Records shown >>
--- --- ---

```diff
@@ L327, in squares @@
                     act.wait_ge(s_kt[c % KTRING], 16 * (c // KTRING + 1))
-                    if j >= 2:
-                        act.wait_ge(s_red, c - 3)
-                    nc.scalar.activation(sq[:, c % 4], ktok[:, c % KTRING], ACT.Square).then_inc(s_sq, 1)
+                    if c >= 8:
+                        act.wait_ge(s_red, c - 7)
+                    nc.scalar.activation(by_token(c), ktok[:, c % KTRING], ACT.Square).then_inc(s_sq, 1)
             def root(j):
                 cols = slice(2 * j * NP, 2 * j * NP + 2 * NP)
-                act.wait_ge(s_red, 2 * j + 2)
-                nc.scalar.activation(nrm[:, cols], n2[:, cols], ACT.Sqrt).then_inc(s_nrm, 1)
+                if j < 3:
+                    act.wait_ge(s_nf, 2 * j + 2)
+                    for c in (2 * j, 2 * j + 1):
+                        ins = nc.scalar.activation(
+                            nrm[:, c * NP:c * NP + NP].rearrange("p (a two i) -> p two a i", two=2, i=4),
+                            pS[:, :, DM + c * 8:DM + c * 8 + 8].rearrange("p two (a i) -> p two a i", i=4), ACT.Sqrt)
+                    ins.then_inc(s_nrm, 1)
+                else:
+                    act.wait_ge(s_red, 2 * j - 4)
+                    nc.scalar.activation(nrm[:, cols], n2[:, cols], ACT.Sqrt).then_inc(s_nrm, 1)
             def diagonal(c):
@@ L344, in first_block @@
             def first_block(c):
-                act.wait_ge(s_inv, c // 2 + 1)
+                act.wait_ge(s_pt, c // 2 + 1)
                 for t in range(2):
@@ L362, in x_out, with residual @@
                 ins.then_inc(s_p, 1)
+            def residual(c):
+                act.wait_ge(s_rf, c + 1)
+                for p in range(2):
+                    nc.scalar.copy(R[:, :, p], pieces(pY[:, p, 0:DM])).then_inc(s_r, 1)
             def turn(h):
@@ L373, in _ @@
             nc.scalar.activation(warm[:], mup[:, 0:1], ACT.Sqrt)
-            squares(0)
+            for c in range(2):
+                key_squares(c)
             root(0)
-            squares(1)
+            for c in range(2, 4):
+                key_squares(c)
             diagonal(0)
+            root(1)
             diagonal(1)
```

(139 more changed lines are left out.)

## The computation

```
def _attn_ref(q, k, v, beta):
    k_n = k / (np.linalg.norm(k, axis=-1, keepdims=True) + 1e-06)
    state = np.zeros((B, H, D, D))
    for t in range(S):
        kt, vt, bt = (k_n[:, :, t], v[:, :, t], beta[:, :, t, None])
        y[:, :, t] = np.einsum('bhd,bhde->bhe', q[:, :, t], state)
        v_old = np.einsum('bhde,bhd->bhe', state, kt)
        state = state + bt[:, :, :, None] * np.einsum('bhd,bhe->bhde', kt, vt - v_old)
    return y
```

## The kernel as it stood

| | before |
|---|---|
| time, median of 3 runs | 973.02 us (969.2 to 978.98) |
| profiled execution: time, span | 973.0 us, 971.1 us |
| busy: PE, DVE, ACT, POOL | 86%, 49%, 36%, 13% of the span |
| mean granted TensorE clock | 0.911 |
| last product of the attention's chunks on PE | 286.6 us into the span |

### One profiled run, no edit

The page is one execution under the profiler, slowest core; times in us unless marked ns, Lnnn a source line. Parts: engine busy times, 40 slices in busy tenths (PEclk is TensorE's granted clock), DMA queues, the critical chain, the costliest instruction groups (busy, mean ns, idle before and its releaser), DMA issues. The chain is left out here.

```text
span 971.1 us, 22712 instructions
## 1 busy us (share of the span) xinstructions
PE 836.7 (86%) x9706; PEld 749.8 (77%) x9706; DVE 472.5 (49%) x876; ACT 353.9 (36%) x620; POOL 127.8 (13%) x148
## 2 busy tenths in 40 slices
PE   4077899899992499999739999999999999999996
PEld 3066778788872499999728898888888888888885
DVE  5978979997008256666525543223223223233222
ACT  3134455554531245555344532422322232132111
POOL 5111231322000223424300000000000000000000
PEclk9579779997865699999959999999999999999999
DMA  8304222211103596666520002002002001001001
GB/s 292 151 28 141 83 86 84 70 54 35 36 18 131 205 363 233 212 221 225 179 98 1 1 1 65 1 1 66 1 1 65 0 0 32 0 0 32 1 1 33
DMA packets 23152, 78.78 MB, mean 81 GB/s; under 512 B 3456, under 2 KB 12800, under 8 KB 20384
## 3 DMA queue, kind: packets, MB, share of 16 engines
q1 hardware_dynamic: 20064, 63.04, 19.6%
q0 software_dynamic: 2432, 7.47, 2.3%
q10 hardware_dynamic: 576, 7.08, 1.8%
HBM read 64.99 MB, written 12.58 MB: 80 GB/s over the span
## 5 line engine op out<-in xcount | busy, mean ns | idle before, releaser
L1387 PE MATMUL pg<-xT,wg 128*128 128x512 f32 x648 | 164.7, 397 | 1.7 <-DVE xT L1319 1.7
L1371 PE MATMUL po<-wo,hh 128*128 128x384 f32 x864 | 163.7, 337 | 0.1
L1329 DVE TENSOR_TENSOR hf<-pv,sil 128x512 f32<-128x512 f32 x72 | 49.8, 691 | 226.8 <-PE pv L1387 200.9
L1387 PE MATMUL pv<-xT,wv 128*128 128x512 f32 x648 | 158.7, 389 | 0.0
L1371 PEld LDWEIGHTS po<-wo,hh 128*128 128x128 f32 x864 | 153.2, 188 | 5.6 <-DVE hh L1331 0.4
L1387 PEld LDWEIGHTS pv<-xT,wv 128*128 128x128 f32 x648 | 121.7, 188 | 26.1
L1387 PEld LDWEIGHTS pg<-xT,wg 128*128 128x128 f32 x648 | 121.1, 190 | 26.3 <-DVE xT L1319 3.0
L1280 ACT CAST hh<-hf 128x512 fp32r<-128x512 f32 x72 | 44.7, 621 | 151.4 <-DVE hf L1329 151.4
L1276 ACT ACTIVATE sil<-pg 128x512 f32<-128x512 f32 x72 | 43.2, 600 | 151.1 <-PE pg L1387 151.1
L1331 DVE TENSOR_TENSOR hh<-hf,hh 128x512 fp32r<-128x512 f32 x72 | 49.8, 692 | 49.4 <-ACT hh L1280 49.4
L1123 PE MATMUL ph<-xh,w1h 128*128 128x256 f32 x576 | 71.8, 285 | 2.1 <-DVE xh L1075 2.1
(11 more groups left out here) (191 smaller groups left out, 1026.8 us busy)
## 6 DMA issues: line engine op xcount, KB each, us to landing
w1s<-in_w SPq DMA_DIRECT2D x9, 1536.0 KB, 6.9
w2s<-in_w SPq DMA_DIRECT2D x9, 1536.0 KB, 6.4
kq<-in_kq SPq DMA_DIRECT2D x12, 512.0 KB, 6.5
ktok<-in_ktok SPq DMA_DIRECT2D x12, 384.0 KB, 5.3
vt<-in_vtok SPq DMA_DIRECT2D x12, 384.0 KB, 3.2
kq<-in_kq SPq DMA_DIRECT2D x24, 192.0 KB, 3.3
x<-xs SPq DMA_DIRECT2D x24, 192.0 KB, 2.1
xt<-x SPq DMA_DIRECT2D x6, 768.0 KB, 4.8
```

--- --- ---

What needs to be done >> Only lines holding the word "clock" are wanted, so copy each of them from the records above.

Your solution >>
| mean granted TensorE clock | 0.911 |
The page is one execution under the profiler, slowest core; times in us unless marked ns, Lnnn a source line. Parts: engine busy times, 40 slices in busy tenths (PEclk is TensorE's granted clock), DMA queues, the critical chain, the costliest instruction groups (busy, mean ns, idle before and its releaser), DMA issues. The chain is left out here.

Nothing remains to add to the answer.